🤖 AI Summary
Time-series forecasting faces challenges in effectively fusing historical numeric sequences with unstructured textual context—particularly in energy, healthcare, and finance domains. To address this, we propose TokenCast, the first framework to leverage large language models (LLMs) as cross-modal bridges: it symbolically discretizes continuous time series into semantically aligned temporal tokens, then jointly embeds them with textual context into a unified semantic space for end-to-end multimodal modeling. Our approach comprises a learnable discrete tokenizer, LLM embedding freezing and targeted fine-tuning, autoregressive generative training, and inverse decoding for reconstruction. Evaluated on multiple real-world benchmark datasets featuring authentic textual context, TokenCast consistently outperforms state-of-the-art methods, demonstrating strong generalization and practical efficacy. This work establishes a novel paradigm for multimodal time-series modeling by unifying numeric and linguistic modalities through LLM-based semantic alignment.
📝 Abstract
Time series forecasting plays a vital role in supporting decision-making across a wide range of critical applications, including energy, healthcare, and finance.
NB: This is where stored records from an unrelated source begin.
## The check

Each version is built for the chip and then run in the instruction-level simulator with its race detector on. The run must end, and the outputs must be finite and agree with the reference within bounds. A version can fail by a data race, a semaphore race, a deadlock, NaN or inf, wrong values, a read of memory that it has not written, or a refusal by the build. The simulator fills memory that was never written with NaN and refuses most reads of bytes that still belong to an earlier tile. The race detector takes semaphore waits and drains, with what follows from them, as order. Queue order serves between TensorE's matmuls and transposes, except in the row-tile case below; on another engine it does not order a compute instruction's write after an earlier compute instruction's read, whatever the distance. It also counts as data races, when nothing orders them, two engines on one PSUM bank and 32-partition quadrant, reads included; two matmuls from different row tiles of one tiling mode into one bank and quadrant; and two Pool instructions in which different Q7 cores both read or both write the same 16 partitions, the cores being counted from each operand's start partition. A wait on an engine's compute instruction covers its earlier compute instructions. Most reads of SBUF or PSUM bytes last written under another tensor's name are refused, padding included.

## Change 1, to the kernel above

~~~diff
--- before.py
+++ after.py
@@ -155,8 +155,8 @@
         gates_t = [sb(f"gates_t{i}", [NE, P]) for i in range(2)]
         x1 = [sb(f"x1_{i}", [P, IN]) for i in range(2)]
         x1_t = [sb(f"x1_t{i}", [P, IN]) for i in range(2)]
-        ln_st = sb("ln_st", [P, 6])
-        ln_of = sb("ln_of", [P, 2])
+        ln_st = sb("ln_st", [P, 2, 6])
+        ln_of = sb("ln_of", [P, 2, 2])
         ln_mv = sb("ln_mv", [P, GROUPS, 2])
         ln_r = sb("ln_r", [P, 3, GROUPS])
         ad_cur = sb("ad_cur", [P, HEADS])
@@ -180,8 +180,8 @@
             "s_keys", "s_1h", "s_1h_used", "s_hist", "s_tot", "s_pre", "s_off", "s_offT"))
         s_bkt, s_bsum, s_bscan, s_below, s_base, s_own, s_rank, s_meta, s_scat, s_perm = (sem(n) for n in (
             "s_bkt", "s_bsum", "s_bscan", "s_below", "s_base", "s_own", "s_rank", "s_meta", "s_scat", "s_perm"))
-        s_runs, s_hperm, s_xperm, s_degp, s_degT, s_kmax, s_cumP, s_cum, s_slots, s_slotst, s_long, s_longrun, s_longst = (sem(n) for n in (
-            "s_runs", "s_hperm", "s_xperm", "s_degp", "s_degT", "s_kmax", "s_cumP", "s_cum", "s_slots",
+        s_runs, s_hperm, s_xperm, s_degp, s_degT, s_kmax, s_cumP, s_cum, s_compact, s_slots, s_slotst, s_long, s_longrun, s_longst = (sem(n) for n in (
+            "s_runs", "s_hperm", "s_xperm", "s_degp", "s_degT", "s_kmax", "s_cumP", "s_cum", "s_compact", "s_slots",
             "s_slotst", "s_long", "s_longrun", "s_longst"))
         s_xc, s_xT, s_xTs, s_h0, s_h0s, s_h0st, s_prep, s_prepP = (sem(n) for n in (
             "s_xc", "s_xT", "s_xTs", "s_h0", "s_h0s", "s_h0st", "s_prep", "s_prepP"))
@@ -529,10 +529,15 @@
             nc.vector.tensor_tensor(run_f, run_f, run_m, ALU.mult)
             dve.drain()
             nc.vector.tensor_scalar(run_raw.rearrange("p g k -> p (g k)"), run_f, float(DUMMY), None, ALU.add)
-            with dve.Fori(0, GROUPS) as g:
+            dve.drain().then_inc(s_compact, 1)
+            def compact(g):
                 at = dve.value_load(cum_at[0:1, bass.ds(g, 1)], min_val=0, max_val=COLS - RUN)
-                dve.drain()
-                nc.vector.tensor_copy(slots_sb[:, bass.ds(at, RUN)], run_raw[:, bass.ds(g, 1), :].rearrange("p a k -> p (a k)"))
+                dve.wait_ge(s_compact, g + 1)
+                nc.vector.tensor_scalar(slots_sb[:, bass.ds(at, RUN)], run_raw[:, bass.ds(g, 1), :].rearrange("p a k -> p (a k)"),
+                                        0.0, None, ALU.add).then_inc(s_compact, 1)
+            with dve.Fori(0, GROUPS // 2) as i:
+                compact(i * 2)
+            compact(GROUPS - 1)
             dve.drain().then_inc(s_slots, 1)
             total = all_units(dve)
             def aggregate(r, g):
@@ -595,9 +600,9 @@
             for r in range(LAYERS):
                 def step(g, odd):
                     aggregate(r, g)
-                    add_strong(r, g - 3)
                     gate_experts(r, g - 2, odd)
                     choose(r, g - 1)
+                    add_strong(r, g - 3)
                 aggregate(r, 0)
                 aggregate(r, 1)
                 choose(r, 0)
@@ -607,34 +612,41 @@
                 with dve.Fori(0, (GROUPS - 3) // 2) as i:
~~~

Despite recent advances, forecasting accuracy remains limited due to the challenge of integrating historical numerical sequences with contextual features, which often comprise unstructured textual data. To address this challenge, we propose TokenCast, an LLM-driven framework that leverages language-based symbolic representations as a unified intermediary for context-aware time series forecasting. Specifically, TokenCast employs a discrete tokenizer to transform continuous numerical sequences into temporal tokens, enabling structural alignment with language-based inputs. To bridge the semantic gap between modalities, both temporal and contextual tokens are embedded into a shared representation space via a pre-trained large language model (LLM), further optimized with autoregressive generative objectives. Building upon this unified semantic space, the aligned LLM is subsequently fine-tuned in a supervised manner to predict future temporal tokens, which are then decoded back into the original numerical space. Extensive experiments on diverse real-world datasets enriched with contextual features demonstrate the effectiveness and generalizability of TokenCast.